### WHAT THE TASK REQUIRES
Report how many lines of the records below include the word "faster". Give nothing but the number.

### RECORD EXCERPTS

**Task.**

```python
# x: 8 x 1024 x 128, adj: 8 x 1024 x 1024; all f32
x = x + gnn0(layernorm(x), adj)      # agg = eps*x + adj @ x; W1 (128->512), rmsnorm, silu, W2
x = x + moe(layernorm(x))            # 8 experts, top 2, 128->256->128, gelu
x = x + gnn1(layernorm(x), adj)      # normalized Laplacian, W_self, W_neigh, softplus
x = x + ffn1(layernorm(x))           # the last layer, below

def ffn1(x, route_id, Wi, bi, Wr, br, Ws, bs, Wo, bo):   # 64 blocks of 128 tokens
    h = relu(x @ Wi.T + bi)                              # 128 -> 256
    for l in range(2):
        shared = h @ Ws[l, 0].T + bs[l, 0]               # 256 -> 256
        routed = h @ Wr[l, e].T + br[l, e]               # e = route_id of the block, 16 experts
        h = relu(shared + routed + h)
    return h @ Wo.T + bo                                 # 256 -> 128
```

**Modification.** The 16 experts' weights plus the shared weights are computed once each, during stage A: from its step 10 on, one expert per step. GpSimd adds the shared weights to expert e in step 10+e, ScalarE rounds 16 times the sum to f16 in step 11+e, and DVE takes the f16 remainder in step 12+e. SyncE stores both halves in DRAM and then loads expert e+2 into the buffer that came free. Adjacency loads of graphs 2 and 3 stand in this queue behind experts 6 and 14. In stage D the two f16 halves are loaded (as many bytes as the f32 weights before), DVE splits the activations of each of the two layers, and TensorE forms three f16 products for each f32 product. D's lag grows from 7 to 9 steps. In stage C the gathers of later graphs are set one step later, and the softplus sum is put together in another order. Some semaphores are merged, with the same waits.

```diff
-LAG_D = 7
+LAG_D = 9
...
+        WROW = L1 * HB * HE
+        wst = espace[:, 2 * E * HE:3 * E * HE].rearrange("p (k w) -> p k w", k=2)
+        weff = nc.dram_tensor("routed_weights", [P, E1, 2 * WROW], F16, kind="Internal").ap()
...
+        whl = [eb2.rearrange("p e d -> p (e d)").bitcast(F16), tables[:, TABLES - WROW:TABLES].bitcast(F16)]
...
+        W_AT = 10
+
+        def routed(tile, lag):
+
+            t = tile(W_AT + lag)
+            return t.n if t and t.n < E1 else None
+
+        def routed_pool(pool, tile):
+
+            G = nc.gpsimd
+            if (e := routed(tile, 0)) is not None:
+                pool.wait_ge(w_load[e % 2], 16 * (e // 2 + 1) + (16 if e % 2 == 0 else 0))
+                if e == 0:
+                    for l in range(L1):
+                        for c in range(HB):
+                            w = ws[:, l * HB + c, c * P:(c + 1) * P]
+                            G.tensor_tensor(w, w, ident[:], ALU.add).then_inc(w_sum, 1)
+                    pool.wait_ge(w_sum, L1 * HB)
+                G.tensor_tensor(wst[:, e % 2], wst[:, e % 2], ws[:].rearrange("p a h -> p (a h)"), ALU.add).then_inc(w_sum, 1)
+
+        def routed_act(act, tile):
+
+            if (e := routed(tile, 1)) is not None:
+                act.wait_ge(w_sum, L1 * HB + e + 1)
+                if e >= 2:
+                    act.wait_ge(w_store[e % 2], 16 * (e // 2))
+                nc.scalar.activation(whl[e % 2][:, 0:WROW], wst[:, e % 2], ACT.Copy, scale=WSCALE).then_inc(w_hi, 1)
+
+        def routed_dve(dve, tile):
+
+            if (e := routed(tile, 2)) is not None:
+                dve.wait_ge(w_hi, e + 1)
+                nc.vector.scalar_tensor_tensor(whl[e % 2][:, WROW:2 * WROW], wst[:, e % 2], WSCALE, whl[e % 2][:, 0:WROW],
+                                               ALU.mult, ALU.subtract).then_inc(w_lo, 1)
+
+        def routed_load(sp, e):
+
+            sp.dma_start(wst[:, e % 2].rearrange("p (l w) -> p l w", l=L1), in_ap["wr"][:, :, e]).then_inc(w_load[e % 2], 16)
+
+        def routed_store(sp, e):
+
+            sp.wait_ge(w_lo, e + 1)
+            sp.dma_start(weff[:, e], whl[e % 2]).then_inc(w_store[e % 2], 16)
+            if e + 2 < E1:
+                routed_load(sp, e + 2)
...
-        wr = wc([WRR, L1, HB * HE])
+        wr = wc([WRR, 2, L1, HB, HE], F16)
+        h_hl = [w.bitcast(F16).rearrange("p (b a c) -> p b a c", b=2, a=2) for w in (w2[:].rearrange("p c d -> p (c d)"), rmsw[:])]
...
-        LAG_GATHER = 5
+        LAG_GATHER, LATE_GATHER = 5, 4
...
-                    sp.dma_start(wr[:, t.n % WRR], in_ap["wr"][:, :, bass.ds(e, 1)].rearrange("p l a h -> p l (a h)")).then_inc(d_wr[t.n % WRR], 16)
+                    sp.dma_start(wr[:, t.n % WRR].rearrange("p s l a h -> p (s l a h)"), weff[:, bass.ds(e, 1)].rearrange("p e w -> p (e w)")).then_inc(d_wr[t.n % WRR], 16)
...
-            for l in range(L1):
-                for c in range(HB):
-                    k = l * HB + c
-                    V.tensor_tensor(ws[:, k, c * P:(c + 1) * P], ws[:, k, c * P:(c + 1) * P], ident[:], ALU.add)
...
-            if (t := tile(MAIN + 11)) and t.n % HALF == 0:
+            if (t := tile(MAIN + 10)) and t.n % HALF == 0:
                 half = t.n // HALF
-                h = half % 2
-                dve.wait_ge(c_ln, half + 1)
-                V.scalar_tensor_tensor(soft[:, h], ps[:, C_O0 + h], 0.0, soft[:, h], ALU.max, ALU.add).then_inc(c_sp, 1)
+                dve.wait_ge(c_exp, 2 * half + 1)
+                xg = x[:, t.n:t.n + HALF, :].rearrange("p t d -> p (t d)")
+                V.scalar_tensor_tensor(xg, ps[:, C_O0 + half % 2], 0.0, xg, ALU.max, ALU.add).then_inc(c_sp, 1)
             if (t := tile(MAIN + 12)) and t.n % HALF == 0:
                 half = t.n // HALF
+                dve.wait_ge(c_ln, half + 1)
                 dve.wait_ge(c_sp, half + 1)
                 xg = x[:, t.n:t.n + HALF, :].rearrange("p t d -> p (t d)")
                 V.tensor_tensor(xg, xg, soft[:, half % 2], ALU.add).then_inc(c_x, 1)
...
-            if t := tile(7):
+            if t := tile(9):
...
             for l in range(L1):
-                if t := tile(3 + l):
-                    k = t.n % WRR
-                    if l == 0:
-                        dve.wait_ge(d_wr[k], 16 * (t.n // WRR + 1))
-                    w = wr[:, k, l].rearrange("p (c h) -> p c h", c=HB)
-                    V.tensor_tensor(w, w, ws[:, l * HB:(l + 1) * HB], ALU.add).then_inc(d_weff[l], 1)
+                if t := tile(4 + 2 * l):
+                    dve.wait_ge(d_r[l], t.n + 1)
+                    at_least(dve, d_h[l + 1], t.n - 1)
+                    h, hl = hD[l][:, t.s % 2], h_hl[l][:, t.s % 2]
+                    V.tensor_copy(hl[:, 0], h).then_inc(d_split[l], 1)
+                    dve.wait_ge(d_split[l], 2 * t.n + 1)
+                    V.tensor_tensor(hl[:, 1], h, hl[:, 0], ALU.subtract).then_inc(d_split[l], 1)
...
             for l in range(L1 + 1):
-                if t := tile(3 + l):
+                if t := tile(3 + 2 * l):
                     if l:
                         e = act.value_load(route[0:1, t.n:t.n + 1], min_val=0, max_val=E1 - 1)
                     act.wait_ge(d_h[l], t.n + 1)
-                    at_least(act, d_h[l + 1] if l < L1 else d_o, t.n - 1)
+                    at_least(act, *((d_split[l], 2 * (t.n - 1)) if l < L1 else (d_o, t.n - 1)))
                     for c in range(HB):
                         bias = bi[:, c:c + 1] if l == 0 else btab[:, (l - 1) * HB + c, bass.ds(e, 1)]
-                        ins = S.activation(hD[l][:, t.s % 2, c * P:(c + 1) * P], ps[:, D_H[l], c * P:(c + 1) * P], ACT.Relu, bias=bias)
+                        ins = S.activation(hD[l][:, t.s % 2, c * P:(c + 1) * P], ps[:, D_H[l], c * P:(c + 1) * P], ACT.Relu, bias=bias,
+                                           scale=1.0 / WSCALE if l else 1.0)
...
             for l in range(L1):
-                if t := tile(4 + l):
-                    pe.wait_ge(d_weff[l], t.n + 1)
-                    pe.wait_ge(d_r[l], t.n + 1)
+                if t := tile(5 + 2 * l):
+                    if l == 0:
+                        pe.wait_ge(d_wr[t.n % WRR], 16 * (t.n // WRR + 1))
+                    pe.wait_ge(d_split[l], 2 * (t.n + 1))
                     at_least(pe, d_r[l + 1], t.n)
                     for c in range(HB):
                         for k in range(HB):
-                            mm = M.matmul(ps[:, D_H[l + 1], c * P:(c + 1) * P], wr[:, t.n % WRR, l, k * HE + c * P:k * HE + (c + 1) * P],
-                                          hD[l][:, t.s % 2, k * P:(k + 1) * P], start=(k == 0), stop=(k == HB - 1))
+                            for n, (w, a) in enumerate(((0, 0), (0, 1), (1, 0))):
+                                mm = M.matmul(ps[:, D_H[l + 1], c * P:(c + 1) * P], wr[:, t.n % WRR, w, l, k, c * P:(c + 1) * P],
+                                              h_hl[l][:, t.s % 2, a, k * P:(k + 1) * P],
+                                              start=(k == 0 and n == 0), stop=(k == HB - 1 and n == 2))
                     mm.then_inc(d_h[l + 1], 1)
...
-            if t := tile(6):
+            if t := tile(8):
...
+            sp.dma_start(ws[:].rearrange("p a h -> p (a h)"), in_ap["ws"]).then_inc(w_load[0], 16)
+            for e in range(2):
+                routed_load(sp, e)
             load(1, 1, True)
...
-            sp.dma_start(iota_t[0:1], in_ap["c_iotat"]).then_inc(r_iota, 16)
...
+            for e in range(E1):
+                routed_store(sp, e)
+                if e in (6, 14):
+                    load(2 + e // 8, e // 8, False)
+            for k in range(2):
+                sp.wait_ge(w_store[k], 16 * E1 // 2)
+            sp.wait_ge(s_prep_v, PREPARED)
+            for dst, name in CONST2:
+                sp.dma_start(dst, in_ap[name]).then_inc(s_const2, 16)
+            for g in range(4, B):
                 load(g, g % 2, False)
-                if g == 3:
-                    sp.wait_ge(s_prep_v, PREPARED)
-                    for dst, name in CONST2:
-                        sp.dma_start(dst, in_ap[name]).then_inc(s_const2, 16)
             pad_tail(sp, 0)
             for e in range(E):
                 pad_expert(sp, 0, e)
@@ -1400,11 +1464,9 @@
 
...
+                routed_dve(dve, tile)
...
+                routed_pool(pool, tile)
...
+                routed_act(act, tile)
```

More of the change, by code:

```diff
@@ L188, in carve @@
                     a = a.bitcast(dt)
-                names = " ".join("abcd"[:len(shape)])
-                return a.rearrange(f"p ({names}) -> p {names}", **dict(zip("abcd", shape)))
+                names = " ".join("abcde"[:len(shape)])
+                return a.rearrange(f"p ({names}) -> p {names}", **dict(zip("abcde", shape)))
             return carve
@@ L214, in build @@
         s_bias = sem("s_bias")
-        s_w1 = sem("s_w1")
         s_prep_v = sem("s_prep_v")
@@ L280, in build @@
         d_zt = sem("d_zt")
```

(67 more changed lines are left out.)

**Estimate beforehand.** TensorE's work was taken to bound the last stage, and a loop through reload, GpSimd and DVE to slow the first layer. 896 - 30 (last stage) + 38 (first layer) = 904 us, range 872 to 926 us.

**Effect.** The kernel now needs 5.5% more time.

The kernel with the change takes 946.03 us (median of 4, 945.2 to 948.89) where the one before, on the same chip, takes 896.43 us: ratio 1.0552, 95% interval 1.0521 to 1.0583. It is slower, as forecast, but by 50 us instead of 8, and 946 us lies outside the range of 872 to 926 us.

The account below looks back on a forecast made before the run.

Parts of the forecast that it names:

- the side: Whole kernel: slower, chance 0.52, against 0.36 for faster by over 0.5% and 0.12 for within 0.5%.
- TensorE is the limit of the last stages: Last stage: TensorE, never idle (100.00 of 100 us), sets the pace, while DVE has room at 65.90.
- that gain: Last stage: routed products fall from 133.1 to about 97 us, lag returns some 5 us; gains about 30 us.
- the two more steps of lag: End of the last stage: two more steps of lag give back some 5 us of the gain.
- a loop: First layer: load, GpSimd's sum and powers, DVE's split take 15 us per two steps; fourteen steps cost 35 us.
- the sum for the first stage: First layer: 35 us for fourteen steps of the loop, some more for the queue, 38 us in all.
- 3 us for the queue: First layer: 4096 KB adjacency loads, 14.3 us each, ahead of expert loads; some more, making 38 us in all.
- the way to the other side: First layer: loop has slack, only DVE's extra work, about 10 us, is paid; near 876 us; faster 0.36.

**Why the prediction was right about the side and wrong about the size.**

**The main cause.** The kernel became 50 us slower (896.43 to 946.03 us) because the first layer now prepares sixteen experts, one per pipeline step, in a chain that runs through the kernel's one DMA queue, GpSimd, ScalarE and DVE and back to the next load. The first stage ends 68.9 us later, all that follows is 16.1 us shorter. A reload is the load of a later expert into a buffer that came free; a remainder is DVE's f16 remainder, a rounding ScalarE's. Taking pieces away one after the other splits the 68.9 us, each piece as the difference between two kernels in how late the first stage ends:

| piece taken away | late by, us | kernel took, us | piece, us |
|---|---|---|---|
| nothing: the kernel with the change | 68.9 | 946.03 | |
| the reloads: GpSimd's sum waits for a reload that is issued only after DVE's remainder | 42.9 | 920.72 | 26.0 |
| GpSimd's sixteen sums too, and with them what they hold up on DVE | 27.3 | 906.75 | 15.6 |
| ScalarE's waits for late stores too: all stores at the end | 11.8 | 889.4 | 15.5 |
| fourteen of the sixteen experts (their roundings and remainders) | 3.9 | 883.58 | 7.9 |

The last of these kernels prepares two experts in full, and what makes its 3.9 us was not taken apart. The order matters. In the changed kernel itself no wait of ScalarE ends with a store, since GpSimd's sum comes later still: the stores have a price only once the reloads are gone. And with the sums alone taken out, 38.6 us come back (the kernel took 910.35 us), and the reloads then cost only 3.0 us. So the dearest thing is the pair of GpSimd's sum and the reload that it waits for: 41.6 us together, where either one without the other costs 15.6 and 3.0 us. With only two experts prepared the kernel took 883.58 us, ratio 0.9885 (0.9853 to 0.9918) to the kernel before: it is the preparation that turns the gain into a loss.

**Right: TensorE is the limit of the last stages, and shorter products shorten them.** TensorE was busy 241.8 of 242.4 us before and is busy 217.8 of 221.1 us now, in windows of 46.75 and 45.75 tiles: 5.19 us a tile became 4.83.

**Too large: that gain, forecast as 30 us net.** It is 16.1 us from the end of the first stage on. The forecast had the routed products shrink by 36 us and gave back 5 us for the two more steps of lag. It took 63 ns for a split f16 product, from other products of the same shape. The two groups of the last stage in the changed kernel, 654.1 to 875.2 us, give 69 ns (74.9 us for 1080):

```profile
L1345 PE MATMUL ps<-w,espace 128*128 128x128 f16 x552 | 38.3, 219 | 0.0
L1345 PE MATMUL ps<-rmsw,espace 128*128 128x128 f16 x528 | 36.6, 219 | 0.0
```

### SOLUTION FOR THIS PROBLEM
2